Practice Essentials
Necrotizing enterocolitis (NEC) is a serious gastrointestinal disease of neonates and is a leading cause of death and disability in preterm newborns. NEC is characterized by mucosal or transmucosal necrosis of part of the intestine. Infants born before term who are undersized and ill are most susceptible to NEC. [1, 2, 3, 4, 5, 6, 7] NEC has an incidence of 3-15%, and in 30-40% of cases, surgical intervention is necessary. Mortality is 20-30%. [8] The high mortality in children with NEC is largely due to late diagnosis of early complications and the increasing survival of premature infants with extremely low birth weight who have severe NEC. [9] Early diagnosis through noninvasive imaging significantly improves outcomes.

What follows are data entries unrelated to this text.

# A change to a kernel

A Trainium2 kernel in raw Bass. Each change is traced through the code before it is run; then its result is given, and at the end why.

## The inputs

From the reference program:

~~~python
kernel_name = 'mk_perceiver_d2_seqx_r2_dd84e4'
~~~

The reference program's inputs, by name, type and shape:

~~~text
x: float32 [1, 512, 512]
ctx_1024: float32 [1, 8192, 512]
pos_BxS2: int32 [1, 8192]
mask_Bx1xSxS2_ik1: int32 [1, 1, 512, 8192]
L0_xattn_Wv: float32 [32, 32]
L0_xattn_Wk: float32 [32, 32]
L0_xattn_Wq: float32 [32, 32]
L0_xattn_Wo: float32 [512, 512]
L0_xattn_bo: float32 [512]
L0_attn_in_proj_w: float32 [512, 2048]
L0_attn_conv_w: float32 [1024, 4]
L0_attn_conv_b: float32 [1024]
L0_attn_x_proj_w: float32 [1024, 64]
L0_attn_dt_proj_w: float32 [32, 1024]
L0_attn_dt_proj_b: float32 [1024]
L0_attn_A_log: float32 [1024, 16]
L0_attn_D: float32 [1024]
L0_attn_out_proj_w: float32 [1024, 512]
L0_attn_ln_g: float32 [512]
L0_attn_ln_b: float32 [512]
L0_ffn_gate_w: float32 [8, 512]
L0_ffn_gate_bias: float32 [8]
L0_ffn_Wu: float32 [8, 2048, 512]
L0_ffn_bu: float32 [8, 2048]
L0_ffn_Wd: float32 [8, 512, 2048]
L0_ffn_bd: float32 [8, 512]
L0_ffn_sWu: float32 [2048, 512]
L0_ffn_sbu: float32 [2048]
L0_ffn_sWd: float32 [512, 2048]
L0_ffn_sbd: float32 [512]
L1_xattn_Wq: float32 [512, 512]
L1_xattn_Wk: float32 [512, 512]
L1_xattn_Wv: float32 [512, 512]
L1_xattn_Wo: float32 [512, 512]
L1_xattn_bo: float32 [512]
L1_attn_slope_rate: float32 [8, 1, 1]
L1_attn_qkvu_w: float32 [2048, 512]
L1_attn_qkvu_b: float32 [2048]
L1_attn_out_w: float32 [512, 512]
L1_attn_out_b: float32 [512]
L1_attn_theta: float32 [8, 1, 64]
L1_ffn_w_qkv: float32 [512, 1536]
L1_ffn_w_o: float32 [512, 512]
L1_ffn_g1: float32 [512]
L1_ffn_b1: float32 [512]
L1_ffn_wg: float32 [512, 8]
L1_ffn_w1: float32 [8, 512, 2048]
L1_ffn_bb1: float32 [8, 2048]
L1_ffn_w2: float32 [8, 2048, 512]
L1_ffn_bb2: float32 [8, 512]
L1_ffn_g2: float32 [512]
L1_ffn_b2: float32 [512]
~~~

The mainstay of diagnostic imaging is abdominal radiography. An anteroposterior (AP) abdominal radiograph and a left lateral decubitus radiograph (left-side down) are essential for initially evaluating any baby with abdominal signs. Characteristic findings on an AP abdominal radiograph include an abnormal gas pattern, dilated loops, and thickened bowel walls (suggesting edema/inflammation). Serial radiographs help assess disease progression. A fixed and dilated loop that persists over several examinations is especially worrisome. Pneumatosis intestinalis—gas in the bowel wall that displays a linear or bubbly pattern—is present in 50-75% of patients. It appears as a characteristic train-track lucency configuration within the bowel wall.
Radiography
Infants suspected of having NEC should undergo periodic radiography of the abdomen. In some centers, infants in whom NEC is highly suspected undergo routine frontal abdominal radiography every 4-6 hours.

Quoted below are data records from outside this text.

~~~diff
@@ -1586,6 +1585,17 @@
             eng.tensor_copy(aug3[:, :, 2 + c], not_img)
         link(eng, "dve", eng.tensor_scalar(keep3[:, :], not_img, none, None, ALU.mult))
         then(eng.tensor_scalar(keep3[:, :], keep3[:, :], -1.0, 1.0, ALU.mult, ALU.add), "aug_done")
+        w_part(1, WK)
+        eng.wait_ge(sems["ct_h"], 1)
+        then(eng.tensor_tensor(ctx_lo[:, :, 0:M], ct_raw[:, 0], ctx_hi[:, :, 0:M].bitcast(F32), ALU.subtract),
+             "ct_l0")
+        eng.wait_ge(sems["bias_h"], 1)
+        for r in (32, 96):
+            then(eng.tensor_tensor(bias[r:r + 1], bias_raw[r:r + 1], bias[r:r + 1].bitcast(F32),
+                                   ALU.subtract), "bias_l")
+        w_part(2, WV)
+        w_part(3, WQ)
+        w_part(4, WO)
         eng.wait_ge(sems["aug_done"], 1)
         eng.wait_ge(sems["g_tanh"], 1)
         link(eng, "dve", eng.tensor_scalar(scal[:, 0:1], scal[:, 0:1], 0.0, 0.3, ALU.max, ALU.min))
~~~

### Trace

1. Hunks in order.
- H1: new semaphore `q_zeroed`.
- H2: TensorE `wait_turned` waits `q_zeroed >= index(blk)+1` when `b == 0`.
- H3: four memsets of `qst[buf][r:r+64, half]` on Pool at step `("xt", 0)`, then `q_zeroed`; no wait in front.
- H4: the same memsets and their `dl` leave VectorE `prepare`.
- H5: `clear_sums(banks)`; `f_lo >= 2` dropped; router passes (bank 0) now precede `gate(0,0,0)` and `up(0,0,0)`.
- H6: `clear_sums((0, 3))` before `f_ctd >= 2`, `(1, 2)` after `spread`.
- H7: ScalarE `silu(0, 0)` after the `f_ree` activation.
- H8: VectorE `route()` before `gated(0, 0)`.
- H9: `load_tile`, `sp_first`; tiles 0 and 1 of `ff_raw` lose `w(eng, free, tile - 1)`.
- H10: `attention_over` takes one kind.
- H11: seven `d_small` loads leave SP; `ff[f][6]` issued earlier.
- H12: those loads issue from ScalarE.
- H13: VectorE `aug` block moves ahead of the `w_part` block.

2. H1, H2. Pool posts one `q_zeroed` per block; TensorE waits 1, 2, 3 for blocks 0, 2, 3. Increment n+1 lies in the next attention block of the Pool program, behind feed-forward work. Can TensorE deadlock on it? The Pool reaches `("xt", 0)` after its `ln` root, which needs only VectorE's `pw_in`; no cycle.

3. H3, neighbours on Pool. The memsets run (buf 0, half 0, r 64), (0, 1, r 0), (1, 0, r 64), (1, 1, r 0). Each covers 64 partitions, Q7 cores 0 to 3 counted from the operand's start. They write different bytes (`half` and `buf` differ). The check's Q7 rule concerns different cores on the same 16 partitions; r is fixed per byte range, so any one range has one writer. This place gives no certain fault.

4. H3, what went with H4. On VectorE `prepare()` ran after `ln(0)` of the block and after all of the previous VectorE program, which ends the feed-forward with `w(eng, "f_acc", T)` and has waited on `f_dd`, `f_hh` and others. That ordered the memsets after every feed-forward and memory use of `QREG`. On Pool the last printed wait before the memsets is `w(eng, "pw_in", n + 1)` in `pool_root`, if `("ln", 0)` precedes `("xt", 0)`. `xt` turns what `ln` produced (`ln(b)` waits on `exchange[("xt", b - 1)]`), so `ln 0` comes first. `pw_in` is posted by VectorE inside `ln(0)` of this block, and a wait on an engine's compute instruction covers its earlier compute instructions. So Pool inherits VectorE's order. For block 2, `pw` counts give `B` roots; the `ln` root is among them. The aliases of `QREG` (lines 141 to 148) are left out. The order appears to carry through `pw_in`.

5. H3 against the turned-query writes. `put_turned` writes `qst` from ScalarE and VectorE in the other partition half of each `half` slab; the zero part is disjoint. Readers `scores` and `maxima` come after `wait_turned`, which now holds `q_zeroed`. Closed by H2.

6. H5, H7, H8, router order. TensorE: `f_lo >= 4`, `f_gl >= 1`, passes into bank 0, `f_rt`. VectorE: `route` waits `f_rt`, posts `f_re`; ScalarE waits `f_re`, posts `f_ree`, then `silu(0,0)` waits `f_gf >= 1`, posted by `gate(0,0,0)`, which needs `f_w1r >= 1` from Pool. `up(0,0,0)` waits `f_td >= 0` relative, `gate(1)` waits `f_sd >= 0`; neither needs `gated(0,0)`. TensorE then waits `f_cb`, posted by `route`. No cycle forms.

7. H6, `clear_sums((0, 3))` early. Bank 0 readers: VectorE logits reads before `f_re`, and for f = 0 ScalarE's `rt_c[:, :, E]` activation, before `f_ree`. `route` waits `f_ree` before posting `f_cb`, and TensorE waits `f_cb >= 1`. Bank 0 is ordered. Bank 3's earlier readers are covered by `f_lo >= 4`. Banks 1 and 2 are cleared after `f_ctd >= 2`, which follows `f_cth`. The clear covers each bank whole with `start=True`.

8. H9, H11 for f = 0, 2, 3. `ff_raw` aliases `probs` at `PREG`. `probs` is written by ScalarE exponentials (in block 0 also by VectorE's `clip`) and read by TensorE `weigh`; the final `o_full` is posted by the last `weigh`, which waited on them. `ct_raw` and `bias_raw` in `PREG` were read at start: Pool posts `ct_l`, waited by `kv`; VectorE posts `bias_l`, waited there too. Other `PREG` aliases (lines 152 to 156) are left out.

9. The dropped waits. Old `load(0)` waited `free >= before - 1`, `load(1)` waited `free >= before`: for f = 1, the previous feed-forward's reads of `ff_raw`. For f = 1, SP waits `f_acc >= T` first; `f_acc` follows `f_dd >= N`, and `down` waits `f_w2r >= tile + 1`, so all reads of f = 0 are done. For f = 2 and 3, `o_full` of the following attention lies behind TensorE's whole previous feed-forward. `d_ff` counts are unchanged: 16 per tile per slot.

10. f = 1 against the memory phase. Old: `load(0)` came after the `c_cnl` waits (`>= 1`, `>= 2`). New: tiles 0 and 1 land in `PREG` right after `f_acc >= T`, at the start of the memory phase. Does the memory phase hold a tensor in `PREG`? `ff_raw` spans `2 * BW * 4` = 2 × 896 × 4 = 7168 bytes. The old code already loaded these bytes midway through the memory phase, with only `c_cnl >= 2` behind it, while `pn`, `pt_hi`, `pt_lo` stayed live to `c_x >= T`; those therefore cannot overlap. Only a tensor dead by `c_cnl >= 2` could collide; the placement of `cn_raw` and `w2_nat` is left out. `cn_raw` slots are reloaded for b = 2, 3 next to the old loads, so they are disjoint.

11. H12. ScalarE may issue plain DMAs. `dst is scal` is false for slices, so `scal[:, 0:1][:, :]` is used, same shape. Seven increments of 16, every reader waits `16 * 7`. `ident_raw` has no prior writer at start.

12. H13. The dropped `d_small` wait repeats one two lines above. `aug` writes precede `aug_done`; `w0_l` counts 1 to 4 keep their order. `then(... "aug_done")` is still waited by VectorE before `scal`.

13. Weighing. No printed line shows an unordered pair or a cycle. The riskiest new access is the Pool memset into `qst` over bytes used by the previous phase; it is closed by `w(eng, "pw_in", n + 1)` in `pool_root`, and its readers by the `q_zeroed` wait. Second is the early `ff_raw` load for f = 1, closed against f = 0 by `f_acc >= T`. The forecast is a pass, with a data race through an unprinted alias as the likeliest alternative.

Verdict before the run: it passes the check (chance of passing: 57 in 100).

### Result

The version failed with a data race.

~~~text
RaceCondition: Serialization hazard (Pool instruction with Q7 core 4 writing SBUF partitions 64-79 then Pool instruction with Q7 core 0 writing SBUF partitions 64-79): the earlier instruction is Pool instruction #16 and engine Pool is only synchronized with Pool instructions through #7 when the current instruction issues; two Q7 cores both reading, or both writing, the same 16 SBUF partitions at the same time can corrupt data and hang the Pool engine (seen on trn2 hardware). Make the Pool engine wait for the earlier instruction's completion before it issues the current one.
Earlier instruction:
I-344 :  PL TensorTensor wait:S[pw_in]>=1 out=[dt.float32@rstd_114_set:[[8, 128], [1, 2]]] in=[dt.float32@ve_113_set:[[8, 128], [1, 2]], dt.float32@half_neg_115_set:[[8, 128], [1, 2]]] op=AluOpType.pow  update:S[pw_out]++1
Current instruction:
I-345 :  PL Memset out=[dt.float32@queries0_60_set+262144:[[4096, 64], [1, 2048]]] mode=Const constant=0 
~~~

Cross-table lateral examinations with a horizontal beam are useful for detecting subtle, early collections of free air, although some clinicians prefer to use lateral decubitus radiographs to detect free air (see the images below). In the presence of peritoneal adhesions, keeping the patient in the decubitus position for a prolonged period ensures that the air moves to the highest point.

Imaging findings
Radiography is sufficient for an accurate diagnosis of NEC; the presence of air on a horizontal-beam radiograph is sufficient for diagnosing a bowel perforation.

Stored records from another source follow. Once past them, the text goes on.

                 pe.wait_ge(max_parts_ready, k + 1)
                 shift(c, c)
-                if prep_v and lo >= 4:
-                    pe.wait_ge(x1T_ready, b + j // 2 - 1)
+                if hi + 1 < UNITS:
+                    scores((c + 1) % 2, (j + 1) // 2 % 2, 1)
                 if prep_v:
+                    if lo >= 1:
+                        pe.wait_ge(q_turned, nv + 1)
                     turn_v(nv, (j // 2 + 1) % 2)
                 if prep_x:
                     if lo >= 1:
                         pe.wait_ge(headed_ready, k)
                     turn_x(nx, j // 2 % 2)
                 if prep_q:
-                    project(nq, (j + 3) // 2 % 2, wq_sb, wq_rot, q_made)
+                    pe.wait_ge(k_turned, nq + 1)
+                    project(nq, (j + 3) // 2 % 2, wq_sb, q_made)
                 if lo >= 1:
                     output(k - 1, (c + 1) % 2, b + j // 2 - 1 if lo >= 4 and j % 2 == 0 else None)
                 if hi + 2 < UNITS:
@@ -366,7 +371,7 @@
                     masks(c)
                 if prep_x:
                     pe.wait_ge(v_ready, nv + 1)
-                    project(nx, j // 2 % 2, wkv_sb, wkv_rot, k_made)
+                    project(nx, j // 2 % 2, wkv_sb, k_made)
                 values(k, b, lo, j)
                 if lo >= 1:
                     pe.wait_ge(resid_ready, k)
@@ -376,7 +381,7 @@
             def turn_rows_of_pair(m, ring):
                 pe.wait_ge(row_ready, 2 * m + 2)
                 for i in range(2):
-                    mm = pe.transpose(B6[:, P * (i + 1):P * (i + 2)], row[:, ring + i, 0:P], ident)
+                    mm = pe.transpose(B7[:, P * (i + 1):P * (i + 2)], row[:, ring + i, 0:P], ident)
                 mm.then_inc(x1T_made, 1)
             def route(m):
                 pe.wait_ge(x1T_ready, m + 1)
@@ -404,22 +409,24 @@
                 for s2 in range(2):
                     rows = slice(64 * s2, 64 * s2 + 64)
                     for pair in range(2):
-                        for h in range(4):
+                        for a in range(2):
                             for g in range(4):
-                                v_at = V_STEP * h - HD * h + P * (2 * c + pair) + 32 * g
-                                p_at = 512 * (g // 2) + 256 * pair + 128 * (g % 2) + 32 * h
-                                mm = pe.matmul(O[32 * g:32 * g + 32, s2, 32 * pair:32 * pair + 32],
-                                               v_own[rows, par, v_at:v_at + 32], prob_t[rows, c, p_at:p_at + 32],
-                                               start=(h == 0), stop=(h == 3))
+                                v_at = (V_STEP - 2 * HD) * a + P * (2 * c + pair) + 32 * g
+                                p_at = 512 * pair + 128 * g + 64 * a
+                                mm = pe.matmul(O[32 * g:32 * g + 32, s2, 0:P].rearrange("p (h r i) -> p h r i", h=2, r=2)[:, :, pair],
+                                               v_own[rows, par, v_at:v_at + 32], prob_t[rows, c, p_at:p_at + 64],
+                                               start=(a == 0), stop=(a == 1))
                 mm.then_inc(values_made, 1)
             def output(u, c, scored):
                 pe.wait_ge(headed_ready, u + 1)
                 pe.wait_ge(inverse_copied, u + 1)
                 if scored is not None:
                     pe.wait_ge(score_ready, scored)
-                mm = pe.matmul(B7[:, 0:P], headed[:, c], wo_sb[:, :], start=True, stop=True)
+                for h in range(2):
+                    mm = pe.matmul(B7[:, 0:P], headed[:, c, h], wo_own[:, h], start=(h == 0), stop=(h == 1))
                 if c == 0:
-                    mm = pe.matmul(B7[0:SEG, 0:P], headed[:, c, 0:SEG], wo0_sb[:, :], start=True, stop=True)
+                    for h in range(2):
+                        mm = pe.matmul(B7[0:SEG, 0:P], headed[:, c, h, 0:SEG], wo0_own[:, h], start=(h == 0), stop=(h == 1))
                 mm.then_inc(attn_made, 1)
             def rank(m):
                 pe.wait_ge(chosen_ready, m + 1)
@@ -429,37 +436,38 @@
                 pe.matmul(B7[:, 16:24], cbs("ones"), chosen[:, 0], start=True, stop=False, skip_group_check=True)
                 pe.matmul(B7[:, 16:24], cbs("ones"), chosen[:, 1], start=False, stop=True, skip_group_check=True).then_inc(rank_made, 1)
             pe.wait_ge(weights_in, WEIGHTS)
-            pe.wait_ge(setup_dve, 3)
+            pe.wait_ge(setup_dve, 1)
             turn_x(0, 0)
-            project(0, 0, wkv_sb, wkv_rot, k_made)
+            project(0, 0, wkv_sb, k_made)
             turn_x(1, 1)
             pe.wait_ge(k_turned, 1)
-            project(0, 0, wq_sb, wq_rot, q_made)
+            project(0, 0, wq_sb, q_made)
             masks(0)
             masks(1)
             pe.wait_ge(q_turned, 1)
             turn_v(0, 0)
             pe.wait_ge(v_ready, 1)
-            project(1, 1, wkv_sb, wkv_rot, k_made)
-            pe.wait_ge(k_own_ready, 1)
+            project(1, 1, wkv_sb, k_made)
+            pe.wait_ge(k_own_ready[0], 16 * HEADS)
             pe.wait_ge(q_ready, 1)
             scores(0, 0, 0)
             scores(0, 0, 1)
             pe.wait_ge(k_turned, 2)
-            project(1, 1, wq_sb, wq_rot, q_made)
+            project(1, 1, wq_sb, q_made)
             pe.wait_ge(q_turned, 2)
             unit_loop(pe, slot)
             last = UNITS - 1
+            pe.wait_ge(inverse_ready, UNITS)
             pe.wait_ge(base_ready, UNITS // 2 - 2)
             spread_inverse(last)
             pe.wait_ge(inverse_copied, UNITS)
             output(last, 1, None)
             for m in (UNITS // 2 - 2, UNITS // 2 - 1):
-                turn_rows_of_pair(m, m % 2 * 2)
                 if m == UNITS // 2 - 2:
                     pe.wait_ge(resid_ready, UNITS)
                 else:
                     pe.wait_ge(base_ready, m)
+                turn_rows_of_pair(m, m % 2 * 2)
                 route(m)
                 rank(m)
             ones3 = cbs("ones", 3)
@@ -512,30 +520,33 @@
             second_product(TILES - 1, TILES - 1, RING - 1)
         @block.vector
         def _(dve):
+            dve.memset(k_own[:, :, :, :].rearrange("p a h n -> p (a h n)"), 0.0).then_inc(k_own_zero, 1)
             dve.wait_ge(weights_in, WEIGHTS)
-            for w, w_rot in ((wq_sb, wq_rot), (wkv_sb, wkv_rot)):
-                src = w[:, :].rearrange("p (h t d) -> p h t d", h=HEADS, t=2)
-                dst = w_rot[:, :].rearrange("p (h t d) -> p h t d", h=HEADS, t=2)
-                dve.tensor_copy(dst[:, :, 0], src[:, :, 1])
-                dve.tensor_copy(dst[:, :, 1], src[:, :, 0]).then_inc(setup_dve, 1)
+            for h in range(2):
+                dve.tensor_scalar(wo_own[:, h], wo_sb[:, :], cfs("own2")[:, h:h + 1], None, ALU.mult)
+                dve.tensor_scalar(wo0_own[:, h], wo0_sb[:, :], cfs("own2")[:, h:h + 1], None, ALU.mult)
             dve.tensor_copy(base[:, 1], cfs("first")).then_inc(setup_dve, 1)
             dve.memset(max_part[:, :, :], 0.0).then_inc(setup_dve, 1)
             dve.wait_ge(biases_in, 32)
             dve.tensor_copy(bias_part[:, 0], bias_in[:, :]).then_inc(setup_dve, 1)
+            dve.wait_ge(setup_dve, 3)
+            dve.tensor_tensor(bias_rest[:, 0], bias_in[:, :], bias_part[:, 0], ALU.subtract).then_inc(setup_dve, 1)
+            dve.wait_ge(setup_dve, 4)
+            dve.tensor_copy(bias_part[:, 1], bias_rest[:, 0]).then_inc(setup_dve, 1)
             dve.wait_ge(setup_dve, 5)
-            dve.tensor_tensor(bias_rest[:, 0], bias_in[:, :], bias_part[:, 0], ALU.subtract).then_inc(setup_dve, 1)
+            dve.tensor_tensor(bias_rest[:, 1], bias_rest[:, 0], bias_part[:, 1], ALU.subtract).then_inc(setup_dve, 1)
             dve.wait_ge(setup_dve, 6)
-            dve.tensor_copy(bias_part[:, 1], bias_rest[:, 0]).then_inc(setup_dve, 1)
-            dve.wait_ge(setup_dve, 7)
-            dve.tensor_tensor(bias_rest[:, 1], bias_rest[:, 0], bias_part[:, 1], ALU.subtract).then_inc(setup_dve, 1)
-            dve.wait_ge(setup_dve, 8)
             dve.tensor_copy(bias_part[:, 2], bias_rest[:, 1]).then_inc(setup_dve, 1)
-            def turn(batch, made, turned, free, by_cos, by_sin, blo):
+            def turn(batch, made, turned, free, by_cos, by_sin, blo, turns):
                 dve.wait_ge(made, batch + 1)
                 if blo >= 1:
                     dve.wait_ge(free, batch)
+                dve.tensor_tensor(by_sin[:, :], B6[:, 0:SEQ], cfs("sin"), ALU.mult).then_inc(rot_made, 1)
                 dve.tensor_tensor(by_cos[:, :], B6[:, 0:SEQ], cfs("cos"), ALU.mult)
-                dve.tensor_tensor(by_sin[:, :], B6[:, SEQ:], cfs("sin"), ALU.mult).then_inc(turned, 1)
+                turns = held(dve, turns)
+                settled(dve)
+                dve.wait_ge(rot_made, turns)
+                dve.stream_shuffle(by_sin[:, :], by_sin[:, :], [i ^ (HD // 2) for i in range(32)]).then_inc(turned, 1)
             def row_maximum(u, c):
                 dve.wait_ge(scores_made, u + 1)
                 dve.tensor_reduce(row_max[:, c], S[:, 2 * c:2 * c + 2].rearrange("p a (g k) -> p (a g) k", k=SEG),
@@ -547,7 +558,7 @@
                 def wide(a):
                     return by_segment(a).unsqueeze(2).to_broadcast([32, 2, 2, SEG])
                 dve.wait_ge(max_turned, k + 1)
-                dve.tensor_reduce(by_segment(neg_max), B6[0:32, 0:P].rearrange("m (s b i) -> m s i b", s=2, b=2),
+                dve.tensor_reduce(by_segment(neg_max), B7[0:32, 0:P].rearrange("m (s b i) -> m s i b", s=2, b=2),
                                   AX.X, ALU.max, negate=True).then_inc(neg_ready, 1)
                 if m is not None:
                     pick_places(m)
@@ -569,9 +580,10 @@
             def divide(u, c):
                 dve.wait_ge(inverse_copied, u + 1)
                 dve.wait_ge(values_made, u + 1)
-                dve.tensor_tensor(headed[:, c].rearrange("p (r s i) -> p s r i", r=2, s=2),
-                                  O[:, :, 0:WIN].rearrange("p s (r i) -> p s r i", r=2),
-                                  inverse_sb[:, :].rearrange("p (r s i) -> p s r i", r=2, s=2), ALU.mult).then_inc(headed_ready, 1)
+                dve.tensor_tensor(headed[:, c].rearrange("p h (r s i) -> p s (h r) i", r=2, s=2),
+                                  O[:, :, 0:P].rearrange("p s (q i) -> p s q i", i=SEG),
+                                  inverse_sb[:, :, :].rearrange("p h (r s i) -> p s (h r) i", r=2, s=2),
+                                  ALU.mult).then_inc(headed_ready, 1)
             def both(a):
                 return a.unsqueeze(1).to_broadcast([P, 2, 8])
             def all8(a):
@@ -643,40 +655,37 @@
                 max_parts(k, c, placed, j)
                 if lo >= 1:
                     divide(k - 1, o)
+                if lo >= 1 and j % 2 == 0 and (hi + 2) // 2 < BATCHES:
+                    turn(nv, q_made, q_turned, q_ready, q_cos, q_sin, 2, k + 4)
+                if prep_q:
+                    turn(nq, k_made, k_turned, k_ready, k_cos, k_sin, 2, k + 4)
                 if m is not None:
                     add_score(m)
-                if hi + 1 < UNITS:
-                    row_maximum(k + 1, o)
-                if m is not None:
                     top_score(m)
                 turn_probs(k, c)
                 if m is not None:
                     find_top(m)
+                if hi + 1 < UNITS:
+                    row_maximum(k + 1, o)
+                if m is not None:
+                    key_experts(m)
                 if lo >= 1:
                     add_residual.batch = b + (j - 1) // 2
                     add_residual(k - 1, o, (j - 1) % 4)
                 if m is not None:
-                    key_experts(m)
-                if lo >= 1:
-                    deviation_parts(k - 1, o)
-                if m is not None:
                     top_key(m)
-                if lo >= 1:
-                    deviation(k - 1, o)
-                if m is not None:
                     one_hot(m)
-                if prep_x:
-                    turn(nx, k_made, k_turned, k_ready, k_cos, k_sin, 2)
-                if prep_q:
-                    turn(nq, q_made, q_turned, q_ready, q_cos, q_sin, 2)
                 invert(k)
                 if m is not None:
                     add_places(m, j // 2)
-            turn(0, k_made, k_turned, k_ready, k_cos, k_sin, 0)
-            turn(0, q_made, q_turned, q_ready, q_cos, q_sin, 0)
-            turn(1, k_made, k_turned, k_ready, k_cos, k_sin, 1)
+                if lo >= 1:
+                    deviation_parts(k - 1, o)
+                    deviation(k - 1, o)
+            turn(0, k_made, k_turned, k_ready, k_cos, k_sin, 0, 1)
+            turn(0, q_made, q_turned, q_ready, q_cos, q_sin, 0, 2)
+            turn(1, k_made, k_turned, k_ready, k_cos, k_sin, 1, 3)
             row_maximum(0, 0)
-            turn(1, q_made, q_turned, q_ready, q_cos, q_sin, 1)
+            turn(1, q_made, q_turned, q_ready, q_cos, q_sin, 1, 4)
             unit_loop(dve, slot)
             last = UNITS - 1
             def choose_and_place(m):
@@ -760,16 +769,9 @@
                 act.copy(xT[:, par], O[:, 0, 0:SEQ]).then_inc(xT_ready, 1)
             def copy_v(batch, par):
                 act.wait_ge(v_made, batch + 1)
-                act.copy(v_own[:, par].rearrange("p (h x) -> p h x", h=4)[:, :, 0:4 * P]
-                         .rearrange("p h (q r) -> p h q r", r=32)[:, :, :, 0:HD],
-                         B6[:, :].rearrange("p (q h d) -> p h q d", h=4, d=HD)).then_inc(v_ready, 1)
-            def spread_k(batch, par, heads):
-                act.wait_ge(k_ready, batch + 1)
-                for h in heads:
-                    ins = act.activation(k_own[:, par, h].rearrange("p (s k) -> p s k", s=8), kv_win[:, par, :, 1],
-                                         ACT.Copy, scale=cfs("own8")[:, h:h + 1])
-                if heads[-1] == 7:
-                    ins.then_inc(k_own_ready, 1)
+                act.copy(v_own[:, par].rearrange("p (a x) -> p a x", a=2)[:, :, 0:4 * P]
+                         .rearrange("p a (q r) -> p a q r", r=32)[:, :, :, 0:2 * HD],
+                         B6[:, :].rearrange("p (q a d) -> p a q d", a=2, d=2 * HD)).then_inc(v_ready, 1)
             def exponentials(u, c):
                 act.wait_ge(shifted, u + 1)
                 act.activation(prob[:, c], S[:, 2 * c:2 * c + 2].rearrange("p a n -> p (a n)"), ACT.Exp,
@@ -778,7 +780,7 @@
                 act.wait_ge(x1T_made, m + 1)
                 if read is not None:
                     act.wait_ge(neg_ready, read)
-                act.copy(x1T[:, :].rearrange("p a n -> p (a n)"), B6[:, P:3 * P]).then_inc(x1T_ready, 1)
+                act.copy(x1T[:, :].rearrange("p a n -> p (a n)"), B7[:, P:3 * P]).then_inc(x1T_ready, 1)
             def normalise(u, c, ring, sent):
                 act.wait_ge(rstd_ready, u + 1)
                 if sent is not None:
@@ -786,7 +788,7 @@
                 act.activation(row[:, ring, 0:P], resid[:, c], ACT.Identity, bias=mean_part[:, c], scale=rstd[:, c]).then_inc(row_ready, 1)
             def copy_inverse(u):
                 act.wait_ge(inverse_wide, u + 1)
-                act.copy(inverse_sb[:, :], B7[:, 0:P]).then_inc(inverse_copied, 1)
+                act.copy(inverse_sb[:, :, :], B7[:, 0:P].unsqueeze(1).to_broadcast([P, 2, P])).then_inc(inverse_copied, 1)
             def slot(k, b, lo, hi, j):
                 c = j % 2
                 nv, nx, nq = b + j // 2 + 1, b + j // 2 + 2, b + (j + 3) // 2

Abdominal radiographs may demonstrate multiple dilated bowel loops that display little or no change in location and appearance with sequential studies. Pneumatosis intestinalis—gas in the bowel wall that displays a linear or bubbly pattern—is present in 50-75% of patients. (See the images below.)

Portal venous gas and gallbladder gas are indicative of serious disease. Pneumoperitoneum indicates a bowel perforation. (See the image below.)
Computed tomography (CT) scanning or a water-soluble enema examination may be used to demonstrate pneumatosis or a site of perforation. (See the image below.)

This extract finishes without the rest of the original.